A closely resembling digital version of this tabular representation of a song is a MIDI file which stores the same information. It’s a structured data file, and so it can be compressed using text compression algorithms. In order to play back the tabular data from a MIDI file, one would need a digital synthesizer which can generate sounds of the instruments mentioned in a MIDI file.
Our Experiment setup
MIDI files only work for instrumental pieces, so for the scope of this project, we have restricted ourselves to only instrumental music.
We model the process of humans communicating music in the following steps:
- A song composer provides the finally composed song (.mp3 file of a song) and a per instrument musical track information as a MIDI file. There is a huge database online for MIDI files of popular songs.
The one we used is: http://www.bobsoremweb.com/misc_midi.html which has mp3 source files of the corresponding MIDI files for a fair comparison of the compression ratio.
Other popular MIDI download links are: http://www.midiworld.com/files/
This is the step where human effort is involved. You need an expert musician to break down the song into its component pieces by listening over the song again and again, and figuring out through Timbre classification, what are the unique instruments being played in the song.
A neural network with a lot of training might be able to do timbre classification and decompose the song. The current research on this topic is in pretty nascent stages.
A project from CS229 attempts to give a binary answer on whether a short piece of music is from a Piano or not. http://cs229.stanford.edu/proj2013/Park-MusicalInstrumentExtractionThroughTimbreClassfication.pdf
Solving the Timbre classification problem via software is the biggest barrier if this model of music compression has to be made more practically feasible.
- Once, the midi file is available, we can apply text compression algorithms to compress it further and then send it to the receiver.
- Receiver decompresses the MIDI data file, and plays it back on a digital sound synthesizer software which has the capability to read and interpret MIDI files. We use GarageBand (Default app on Mac and IPADs) for this.
So, the compressed MIDI file essentially represents all the information contained in the song.
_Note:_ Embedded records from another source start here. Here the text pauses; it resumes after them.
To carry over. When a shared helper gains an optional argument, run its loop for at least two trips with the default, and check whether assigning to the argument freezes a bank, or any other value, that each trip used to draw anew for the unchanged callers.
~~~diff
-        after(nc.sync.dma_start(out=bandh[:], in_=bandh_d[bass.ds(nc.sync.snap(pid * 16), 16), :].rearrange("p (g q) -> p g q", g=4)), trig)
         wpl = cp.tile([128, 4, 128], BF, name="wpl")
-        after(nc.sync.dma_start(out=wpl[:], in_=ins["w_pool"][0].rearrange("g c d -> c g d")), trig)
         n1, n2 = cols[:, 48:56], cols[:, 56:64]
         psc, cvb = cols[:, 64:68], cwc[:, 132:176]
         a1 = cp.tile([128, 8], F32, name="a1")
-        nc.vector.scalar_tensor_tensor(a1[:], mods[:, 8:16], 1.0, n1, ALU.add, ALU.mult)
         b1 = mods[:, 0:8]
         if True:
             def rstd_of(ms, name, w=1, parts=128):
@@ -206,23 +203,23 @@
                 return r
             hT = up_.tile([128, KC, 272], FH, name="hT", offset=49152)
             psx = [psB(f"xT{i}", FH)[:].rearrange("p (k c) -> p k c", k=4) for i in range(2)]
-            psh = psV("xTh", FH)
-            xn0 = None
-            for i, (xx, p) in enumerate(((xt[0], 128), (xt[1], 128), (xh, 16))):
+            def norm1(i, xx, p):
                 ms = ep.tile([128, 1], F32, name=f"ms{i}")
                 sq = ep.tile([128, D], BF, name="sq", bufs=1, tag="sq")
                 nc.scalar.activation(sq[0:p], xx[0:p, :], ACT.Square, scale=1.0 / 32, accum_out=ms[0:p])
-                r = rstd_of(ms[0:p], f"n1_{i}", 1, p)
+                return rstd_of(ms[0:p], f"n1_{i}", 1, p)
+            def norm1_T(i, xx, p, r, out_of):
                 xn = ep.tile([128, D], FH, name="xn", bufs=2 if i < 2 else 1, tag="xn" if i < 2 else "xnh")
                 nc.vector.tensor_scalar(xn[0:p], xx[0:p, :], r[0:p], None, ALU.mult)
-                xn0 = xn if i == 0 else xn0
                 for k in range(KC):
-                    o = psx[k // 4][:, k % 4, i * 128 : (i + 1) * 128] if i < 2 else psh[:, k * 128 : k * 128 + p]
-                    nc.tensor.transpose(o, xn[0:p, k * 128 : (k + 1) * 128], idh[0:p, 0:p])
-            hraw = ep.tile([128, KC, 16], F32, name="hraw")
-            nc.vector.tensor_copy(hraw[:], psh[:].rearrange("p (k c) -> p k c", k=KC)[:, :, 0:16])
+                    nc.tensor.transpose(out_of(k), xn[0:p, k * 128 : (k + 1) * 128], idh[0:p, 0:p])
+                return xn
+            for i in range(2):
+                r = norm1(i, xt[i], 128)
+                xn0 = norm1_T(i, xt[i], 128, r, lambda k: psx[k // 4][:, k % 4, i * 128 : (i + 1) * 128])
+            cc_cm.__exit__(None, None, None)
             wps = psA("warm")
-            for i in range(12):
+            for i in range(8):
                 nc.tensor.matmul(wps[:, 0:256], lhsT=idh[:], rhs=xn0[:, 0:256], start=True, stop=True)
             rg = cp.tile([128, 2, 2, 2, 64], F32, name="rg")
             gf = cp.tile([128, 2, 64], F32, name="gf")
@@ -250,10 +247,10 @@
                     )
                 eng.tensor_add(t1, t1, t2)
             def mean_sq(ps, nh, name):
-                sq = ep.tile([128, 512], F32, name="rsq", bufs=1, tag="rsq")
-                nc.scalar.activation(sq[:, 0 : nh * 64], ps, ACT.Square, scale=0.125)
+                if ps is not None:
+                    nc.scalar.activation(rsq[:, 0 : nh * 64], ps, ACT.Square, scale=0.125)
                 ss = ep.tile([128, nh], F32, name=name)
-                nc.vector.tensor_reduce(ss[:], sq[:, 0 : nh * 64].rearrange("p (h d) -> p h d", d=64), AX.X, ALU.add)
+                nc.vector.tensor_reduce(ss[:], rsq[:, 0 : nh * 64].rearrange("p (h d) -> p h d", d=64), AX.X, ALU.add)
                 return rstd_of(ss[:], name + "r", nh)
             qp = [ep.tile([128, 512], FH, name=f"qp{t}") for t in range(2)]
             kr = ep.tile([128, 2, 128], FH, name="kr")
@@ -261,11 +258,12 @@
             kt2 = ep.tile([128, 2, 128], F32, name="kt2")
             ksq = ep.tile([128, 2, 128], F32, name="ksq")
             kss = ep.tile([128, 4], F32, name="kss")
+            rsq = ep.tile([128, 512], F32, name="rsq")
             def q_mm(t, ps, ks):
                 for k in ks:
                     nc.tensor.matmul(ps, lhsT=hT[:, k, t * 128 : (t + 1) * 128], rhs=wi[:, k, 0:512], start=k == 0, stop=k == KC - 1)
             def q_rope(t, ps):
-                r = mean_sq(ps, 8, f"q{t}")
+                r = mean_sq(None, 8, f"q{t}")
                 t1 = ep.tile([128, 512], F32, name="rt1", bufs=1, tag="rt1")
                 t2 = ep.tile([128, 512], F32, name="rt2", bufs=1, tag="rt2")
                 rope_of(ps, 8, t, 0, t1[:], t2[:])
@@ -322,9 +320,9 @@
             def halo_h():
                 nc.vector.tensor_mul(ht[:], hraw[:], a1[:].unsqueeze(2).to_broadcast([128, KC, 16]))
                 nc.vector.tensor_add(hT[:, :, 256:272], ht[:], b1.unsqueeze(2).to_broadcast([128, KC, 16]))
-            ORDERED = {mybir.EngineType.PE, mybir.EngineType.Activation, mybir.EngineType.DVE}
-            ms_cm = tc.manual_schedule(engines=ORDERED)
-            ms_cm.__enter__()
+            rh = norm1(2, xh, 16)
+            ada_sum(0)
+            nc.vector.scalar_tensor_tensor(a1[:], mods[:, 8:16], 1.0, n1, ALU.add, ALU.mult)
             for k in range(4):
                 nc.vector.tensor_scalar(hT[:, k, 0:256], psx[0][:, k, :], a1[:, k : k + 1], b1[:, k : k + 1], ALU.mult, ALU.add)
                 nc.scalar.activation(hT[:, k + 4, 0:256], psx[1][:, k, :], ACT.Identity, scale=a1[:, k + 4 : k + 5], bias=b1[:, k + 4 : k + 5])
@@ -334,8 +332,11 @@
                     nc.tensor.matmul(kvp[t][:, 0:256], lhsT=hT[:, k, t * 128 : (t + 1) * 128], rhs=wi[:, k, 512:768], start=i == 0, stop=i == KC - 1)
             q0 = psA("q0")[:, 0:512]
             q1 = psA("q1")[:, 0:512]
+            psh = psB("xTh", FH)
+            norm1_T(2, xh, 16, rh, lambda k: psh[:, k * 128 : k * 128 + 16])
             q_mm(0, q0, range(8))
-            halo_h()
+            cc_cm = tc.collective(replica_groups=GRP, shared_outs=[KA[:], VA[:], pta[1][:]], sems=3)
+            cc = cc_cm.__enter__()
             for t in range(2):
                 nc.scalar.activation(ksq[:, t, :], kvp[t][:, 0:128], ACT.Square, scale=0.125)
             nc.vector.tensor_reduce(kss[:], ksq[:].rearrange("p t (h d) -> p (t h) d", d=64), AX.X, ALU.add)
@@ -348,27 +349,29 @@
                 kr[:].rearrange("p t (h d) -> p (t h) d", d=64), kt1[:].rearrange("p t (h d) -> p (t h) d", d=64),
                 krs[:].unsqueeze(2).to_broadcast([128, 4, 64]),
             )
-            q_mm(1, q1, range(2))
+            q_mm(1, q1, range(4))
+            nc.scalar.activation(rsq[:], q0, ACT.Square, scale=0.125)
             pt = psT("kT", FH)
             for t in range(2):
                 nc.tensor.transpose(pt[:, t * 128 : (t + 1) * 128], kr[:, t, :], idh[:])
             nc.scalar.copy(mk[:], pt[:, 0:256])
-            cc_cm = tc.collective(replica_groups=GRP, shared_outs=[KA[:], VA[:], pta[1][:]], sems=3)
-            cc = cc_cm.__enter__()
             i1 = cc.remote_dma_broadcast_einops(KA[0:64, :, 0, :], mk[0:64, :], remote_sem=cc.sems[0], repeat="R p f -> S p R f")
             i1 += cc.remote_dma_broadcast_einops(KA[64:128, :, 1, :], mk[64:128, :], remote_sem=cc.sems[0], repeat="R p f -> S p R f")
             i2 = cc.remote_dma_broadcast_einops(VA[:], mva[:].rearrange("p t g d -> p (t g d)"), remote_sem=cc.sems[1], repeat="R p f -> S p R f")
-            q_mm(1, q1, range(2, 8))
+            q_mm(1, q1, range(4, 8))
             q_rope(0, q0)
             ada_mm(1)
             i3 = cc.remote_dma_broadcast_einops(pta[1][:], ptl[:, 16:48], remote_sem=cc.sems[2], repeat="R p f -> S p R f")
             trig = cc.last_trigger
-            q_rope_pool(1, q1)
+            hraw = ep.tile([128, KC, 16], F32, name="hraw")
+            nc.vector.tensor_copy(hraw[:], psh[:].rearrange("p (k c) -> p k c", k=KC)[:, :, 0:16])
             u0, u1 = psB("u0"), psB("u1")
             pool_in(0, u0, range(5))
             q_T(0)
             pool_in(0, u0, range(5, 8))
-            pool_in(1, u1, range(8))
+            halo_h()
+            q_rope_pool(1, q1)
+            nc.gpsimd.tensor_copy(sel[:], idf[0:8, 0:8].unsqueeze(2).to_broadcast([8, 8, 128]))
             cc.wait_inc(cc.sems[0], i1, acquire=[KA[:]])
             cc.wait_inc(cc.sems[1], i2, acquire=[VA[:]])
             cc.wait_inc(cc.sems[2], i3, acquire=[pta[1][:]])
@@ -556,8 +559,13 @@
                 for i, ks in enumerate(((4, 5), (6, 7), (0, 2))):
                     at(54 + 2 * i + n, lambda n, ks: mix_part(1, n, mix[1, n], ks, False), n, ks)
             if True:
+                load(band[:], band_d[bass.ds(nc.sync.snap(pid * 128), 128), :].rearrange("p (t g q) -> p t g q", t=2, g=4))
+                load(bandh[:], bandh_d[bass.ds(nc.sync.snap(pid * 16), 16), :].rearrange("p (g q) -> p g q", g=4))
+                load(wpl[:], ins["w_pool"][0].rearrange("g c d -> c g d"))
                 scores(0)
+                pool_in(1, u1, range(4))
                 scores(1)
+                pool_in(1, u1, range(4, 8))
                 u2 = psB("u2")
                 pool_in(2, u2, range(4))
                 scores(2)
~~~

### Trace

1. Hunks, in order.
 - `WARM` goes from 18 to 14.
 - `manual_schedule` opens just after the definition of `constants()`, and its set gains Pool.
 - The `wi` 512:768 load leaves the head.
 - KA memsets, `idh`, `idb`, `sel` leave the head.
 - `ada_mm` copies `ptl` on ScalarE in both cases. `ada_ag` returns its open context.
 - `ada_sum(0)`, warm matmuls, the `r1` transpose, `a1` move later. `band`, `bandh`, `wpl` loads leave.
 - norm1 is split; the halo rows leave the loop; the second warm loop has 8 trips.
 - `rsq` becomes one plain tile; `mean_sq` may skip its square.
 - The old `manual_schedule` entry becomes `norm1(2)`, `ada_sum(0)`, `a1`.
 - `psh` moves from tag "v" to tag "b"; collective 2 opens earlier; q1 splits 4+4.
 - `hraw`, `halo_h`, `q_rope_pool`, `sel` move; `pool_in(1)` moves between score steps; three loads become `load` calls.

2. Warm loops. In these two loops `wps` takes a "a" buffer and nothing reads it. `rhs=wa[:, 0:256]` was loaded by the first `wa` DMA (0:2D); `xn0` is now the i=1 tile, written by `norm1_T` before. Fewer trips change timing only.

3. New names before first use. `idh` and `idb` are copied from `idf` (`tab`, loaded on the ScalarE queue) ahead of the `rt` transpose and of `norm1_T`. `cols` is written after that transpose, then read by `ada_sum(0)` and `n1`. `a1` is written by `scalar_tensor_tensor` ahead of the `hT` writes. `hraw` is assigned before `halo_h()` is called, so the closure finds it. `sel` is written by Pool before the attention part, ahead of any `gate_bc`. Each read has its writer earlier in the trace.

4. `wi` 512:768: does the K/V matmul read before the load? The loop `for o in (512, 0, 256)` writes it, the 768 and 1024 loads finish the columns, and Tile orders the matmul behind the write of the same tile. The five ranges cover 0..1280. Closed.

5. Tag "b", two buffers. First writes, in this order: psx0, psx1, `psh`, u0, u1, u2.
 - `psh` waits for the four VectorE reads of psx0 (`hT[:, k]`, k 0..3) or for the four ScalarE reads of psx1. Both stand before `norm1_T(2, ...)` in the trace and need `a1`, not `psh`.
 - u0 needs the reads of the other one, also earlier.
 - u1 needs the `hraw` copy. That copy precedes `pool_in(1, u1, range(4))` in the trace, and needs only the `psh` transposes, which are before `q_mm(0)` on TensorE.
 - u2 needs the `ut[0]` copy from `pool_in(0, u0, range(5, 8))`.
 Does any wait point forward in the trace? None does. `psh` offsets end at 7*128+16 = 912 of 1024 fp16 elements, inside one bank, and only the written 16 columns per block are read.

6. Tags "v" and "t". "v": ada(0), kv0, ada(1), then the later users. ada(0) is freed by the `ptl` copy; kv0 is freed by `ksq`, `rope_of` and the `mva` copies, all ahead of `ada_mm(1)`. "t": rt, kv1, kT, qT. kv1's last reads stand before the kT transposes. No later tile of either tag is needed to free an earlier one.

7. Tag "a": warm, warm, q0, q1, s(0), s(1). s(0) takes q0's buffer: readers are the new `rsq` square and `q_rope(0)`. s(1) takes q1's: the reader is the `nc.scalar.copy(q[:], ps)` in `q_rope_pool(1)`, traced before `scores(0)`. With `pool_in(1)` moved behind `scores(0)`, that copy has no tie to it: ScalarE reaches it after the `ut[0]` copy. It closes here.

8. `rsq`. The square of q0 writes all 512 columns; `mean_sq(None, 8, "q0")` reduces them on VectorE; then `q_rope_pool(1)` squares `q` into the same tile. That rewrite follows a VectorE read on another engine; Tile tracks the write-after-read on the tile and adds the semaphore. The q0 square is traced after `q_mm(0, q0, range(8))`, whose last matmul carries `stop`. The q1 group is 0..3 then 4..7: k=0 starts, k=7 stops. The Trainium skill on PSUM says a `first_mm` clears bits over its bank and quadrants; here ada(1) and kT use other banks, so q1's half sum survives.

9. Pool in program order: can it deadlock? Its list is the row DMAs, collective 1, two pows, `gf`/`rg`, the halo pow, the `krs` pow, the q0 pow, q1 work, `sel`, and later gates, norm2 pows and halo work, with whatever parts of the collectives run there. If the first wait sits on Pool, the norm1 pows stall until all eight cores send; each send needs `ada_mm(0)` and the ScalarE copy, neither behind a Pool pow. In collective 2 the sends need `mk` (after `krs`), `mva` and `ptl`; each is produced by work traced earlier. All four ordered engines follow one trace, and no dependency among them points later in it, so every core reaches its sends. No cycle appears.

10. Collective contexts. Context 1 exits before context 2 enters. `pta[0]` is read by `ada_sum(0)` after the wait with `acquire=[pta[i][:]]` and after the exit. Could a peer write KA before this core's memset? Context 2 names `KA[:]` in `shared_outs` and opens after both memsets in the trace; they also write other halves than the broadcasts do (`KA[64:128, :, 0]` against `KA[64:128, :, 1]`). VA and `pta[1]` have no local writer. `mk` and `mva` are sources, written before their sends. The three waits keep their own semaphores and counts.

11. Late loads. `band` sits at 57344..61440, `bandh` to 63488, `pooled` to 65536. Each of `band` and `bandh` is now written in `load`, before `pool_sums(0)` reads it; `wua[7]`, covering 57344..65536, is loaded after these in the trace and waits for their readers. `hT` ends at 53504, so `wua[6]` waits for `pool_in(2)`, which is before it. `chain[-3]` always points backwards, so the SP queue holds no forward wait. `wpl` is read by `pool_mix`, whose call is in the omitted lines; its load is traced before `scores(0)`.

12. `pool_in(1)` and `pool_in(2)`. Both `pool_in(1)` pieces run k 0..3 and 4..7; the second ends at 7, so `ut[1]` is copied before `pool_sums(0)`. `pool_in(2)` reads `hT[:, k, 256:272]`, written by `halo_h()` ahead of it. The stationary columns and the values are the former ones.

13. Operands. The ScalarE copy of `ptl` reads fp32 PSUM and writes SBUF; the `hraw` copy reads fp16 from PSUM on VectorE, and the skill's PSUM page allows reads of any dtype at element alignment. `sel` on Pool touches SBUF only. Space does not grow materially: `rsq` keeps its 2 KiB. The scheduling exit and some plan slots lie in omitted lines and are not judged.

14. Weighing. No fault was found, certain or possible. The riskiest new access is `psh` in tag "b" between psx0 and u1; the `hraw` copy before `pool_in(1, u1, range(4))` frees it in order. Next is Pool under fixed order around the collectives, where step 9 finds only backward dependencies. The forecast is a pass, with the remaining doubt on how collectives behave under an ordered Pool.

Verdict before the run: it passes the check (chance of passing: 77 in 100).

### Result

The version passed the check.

We ran this setup of the following 4 songs (which are also uploaded on the blog). Note that this is the compression on top of the WAV to MP3 compression which already gives approximately 10:1 compression ratio.
For the outreach event at Nixon Elementary School we introduced music theory, composition and compression to the students. We showed the students the complete lyrics for Hokey Pokey which took up a full page of text. We then explained to the students how one could compress the lyrics by means of extracting the duplicate information and inserting the non duplicate information by means of a fill in the blank like iterative algorithm. This new format for expressing the lyrics of the song comprised of a few lines of text. We then went on to introduce music composition (intro-verse-chorus-outro, melody, harmony, etc.) and characterization (notes, pitch). The students then listened to a composed track of Happy by Pharrell Williams as we built up the song channel by channel.